Work request :: Among the lines of the records below, copy those that hold the word "softmax".

--- Task material Enclosed Below ---

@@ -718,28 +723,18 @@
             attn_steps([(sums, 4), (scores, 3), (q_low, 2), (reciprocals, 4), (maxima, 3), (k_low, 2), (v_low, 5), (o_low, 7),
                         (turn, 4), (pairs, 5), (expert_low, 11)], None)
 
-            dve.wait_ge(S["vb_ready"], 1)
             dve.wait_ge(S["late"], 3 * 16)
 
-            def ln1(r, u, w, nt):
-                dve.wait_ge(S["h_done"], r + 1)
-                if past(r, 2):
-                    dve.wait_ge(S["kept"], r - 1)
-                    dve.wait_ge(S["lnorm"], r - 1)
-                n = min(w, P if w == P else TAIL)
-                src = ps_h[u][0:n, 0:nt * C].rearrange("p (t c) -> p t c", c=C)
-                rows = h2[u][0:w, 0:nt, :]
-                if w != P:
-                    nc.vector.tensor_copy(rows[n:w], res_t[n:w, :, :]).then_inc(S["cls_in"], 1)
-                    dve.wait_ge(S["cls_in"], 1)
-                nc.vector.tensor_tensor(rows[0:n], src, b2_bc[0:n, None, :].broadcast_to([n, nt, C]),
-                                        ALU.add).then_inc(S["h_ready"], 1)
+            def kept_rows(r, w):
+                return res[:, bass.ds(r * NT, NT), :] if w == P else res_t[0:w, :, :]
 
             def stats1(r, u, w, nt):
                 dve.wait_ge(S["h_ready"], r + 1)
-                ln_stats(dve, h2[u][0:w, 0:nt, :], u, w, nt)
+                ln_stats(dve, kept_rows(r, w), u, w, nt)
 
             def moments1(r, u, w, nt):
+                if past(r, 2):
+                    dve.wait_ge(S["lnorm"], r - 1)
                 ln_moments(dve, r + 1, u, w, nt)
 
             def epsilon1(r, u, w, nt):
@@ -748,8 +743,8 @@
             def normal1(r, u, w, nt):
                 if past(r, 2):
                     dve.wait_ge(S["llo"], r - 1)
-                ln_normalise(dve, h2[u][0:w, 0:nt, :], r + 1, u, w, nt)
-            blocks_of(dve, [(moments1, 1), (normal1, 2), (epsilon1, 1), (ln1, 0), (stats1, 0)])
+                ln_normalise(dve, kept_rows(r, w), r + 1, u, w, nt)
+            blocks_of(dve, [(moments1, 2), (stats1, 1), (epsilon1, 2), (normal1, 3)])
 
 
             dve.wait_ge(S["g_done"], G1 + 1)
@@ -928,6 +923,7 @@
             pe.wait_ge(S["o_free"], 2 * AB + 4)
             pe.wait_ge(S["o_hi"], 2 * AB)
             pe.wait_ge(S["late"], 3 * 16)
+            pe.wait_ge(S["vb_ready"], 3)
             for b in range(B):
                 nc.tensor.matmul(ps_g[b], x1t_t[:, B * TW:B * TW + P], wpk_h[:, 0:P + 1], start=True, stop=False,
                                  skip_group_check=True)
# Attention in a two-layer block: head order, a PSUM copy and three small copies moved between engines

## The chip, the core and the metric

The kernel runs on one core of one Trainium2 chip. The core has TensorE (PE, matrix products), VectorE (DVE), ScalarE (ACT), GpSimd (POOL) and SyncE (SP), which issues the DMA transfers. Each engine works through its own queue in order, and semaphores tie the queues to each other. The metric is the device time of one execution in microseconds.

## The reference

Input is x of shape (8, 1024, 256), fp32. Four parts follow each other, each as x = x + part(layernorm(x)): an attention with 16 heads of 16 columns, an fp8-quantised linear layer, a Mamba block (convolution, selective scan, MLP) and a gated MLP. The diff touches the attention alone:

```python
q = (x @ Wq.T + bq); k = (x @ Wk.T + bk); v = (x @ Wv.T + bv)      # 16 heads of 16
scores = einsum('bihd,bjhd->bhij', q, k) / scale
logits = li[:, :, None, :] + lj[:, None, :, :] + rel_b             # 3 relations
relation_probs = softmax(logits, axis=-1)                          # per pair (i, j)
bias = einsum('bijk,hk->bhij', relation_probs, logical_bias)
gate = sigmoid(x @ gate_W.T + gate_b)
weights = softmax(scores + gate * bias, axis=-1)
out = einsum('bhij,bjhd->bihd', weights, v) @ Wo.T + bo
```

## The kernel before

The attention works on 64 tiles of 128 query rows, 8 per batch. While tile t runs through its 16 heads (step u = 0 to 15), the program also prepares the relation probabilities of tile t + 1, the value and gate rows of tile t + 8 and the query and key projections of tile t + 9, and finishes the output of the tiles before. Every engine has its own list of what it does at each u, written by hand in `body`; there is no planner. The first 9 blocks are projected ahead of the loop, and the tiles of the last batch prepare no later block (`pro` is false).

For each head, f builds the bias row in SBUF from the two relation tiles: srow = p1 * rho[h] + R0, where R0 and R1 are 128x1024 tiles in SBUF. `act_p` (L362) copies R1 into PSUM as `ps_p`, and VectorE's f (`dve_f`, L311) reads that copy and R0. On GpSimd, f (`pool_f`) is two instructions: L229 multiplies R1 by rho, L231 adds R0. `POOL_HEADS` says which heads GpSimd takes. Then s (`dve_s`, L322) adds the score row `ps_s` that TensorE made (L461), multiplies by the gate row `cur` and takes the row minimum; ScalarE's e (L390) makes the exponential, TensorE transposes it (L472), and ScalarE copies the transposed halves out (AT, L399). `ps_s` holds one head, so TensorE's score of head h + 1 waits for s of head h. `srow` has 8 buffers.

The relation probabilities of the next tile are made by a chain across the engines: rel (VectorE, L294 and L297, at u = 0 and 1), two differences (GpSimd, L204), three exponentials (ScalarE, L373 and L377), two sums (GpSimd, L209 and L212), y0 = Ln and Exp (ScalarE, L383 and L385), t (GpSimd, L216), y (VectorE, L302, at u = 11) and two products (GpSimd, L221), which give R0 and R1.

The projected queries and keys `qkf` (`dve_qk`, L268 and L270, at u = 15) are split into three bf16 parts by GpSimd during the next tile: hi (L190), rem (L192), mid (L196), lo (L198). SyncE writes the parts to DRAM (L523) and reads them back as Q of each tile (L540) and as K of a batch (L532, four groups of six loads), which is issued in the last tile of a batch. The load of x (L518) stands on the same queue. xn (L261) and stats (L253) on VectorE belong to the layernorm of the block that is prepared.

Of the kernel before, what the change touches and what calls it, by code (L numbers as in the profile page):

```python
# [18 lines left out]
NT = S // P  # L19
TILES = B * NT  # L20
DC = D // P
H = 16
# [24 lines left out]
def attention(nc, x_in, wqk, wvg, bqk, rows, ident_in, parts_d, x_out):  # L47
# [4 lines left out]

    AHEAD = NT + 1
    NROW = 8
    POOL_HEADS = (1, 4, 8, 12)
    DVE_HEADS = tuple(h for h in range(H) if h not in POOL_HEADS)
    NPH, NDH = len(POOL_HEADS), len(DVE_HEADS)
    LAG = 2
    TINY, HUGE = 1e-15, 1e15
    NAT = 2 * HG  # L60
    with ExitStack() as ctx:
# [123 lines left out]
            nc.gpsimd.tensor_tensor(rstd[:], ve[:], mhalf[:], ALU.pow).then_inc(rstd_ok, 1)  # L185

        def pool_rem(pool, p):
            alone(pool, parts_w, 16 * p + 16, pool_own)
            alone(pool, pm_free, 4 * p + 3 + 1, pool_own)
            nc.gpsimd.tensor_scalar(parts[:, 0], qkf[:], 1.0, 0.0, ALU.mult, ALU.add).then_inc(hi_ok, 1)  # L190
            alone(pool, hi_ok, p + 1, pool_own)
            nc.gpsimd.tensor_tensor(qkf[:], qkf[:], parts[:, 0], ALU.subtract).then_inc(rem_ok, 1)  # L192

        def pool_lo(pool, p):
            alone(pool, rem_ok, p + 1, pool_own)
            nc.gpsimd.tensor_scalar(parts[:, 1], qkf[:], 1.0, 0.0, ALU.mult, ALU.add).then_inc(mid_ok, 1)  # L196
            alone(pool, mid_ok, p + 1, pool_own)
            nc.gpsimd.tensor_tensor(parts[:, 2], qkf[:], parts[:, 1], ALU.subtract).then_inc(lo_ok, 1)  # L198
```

--- End of Enclosed Task material ---

Solution to this task ::
relation_probs = softmax(logits, axis=-1)                          # per pair (i, j)
weights = softmax(scores + gate * bias, axis=-1)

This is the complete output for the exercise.